Tornando a noi e a quanto concretamente si può fare da subito per andare verso quanto richiamato come impegno nell’ODG:

 sostenere le nostre associazioni significa dare sostegno all’attività sportiva, significa perciò dare maggiori garanzie ad uno di quei canali, spesso l’unico, che i nostri giovani possono utilizzare per fare sport. Significa, per le Istituzioni, dare la giusta attenzione alla salute ed al benessere dei propri cittadini.
Pare inevitabile quindi sostenere con forza il tessuto sportivo che tanto ha fatto sino ad ora e che tanto sta continuando a fare pur risentendo degli effetti della crisi economica.

In questo contesto non va dimenticata l'opera meritoria di grande sostegno che Carife ha sempre dato allo sport locale. Sarebbe ovviamente auspicabile che Carife mantenesse questo impegno affinchè non sia proprio lo sport a pagare le conseguenze del momento di crisi. Come ricordavo in premessa se si mettono in ginocchio le nostre Associazioni ci sarebbe di riflesso un riscontro molto negativo nel bilancio sociale di tutta la nostra comunità.

Un sostegno fondamentale per l'attività di queste Associazioni è rappresentato dall'impiantistica.

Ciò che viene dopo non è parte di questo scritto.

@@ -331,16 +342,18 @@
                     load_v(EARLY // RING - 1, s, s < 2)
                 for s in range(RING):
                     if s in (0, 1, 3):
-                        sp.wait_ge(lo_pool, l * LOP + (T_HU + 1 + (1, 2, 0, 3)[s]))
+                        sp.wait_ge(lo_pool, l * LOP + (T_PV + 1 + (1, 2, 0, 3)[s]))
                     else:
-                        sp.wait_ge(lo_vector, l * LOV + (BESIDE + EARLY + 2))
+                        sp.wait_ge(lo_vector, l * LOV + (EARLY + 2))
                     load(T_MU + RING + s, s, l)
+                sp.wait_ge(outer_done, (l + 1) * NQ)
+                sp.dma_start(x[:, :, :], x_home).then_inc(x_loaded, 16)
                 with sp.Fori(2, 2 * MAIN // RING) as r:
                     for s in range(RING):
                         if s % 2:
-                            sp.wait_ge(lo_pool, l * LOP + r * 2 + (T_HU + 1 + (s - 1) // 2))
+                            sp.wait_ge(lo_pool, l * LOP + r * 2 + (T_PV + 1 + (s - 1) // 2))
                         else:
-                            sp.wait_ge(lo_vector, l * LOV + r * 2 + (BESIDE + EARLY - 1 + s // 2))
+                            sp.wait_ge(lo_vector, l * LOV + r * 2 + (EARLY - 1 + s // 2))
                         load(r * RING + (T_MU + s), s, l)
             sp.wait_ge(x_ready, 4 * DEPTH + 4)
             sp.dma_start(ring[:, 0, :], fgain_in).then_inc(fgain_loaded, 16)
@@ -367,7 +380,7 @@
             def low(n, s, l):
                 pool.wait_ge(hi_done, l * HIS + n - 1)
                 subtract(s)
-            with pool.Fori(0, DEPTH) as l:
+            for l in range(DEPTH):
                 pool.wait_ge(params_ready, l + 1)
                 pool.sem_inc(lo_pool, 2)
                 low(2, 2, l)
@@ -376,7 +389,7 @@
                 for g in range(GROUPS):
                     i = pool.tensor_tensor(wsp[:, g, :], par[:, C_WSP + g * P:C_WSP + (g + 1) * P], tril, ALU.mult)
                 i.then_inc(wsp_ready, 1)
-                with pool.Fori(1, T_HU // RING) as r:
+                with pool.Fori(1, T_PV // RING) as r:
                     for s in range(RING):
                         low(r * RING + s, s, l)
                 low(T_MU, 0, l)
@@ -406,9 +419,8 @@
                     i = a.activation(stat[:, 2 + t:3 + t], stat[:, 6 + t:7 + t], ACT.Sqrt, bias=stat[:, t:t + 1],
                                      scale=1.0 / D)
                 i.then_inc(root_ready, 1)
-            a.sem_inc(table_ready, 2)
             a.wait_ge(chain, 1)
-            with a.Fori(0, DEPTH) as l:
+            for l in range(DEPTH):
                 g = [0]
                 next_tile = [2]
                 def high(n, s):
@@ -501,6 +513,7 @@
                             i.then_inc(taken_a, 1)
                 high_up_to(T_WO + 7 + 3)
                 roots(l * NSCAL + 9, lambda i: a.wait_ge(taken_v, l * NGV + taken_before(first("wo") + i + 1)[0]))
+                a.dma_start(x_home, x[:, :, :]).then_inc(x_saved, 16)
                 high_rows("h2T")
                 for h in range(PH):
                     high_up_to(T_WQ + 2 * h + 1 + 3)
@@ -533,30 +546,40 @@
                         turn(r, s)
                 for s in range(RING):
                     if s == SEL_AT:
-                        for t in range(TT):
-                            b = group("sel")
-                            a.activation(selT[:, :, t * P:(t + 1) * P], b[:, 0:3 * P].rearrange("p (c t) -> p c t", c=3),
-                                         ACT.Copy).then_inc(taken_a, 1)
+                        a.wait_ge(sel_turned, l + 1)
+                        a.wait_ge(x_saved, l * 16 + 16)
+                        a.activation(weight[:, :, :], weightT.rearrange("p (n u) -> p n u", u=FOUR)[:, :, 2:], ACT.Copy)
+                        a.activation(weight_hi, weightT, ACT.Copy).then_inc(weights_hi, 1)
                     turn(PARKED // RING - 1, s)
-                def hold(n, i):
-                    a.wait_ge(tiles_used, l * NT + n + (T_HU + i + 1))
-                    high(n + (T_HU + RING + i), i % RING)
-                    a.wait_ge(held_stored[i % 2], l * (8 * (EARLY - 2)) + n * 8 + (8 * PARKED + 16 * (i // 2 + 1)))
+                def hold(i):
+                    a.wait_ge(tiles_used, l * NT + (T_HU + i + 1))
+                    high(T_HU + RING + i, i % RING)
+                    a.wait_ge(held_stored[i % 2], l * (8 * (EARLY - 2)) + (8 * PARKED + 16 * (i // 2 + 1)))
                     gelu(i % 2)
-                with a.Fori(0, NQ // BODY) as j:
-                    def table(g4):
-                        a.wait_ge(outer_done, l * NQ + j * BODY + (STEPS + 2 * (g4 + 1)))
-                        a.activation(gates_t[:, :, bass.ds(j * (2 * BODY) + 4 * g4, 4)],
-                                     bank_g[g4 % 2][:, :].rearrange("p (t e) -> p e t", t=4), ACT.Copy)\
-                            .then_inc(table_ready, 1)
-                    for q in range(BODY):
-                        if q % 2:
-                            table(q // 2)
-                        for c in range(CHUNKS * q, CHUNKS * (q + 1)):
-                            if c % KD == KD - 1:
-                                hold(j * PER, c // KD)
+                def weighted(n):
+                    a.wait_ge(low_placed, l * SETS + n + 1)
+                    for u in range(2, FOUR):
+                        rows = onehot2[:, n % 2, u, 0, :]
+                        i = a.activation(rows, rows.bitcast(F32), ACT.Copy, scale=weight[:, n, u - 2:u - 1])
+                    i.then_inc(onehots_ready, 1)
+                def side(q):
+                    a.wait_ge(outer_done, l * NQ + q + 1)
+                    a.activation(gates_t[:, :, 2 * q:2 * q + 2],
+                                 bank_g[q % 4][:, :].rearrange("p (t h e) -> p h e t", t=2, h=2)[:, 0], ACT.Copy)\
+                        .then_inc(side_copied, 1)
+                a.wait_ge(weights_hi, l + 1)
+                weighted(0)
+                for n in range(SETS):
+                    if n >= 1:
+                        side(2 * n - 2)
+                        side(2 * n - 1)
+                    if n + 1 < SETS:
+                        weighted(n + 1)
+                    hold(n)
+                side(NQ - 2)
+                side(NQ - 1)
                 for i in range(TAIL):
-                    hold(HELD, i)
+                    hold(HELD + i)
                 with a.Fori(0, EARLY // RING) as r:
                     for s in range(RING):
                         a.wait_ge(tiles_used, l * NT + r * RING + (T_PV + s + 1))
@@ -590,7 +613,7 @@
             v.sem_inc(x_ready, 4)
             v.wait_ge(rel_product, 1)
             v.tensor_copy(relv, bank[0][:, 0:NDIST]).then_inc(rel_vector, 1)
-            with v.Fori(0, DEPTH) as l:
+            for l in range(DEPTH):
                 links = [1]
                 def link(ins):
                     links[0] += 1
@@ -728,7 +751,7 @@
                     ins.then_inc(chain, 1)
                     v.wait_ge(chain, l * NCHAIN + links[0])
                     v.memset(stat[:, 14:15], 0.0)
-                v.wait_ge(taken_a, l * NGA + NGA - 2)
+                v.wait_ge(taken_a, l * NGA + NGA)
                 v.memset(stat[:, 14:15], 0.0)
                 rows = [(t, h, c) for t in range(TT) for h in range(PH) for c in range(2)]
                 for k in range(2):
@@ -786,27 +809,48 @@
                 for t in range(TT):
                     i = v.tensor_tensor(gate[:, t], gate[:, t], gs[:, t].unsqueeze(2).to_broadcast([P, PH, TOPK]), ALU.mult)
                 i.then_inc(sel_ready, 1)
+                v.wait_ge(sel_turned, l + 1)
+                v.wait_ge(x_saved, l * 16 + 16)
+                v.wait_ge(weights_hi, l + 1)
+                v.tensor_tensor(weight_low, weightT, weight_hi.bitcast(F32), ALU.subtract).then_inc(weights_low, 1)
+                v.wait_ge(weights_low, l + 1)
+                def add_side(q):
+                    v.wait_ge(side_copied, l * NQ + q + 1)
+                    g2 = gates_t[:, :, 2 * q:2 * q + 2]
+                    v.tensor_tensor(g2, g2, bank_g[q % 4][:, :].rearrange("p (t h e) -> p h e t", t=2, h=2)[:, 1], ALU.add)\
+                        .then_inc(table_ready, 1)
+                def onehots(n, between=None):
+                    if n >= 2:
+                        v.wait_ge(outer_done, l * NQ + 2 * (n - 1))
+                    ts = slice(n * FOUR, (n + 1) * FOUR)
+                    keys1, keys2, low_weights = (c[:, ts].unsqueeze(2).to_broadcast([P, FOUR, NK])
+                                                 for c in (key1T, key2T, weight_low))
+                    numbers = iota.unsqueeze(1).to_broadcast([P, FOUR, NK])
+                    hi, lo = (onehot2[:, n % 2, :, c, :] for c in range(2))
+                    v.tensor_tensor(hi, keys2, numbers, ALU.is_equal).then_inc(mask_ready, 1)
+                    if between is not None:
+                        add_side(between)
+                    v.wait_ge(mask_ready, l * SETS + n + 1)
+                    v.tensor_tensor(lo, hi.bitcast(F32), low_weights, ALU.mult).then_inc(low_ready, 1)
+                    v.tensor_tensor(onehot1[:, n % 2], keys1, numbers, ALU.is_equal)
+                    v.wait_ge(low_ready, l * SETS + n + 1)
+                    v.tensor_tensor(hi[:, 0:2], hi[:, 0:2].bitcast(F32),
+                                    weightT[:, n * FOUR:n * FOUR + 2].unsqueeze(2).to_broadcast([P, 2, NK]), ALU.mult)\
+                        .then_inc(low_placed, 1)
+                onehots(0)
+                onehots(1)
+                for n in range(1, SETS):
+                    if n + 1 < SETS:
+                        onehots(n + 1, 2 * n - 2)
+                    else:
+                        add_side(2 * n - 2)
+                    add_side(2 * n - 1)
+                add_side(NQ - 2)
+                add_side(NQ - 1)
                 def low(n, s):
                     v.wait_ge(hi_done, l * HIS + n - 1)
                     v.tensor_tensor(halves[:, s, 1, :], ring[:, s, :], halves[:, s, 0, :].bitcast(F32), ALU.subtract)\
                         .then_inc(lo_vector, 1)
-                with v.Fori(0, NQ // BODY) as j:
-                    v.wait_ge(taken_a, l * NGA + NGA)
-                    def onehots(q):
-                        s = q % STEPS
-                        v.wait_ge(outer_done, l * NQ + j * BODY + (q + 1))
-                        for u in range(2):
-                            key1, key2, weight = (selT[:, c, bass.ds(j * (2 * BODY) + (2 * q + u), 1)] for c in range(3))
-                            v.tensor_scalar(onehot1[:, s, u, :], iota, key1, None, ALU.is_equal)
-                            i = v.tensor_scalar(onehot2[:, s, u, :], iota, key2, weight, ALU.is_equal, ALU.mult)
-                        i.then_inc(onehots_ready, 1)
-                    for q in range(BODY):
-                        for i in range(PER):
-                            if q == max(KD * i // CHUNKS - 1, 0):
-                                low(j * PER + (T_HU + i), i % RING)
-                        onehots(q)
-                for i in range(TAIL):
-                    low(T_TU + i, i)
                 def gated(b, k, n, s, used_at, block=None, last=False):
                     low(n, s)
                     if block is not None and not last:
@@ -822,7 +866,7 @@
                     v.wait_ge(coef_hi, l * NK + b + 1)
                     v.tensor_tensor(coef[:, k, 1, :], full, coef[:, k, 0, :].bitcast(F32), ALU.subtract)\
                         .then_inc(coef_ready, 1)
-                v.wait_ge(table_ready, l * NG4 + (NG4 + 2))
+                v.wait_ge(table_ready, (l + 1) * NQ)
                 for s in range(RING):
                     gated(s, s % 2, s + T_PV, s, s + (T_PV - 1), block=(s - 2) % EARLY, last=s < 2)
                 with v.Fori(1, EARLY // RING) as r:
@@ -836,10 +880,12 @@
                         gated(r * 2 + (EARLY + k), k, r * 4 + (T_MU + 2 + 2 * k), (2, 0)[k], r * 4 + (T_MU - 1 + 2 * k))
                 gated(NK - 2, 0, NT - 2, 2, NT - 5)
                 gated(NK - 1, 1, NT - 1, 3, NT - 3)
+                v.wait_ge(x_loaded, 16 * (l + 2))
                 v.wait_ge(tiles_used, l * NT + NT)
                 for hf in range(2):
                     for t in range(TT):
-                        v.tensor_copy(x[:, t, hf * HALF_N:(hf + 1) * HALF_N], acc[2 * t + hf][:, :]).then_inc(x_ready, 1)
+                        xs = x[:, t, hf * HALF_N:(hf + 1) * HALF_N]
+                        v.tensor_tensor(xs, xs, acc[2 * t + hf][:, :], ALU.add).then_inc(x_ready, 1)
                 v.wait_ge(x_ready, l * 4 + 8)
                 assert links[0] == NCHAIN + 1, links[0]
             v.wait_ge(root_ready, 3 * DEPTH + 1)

Impianto non inteso solo come luogo dove svolgere l'attività sportiva ma anche come luogo di ritrovo, di riferimento dove nascono sinergie importanti che danno linfa vitale alle Società. Ecco perciò che l'Amministrazione Comunale, tramite oculate convenzioni di gestione degli impianti, può rivestire un ruolo determinante nel sostegno all'attività. Penso tutti sappiate che l'impiantistica sportiva in generale abbisogna da tempo di notevoli interventi di manutenzione ordinaria. Senza una puntuale e tempistica manutenzione ai servizi, agli infissi, alle pareti, alle attrezzature, …...... gli impianti diventano poco fruibili e meno ospitali e allo stesso tempo l'Amministrazione si vede depauperare il suo patrimonio immobiliare. E' ben noto che in questo tipo di associazionismo i Dirigenti, i genitori, gli atleti stessi mettono a disposizione le loro professionalità a servizio della propria società: una convenzione tra Comune e Società, che preveda questi interventi, alla lunga non diventerebbe un costo ma un investimento. Allo stesso tempo andrebbe valutato, laddove ve ne fosse la possibilità, di mettere a disposizione spazi adeguati per far si che gli impianti possano diventare anche la sede sociale come luogo di ritrovo dei giovani associati e dei loro genitori (mentre i figli svolgono attività ludico/sportiva). Va detto che il Comune già opera in questa direzione ma l'idea, che sta nella mia proposta, è quella di diventare propositivi ricercando quegli spazi e quelle società dove si opera con i giovani per valutare tutte le soluzioni possibili anziché evadere solo le richieste che pervengono all'ufficio. Ovviamente poi questa attività andrebbe monitorata anche andando a rivedere le convenzioni già in essere.

 Voglio toccare un altro argomento sconosciuto ai più e che io invece conosco bene. Lo Sport per i disabili rappresenta uno strumento di integrazione impareggiabile, a volte unico, in ogni caso indispensabile soprattutto quando riguarda i giovani. Anche in questo caso accade molto spesso che venga lasciato all’Associazionismo, seppur senza grandi mezzi e risorse, il compiere dei veri e propri miracoli di integrazione e di miglioramento della qualità della vita delle persone più sfortunate. E’ un settore che non può essere dimenticato come invece spesso succede.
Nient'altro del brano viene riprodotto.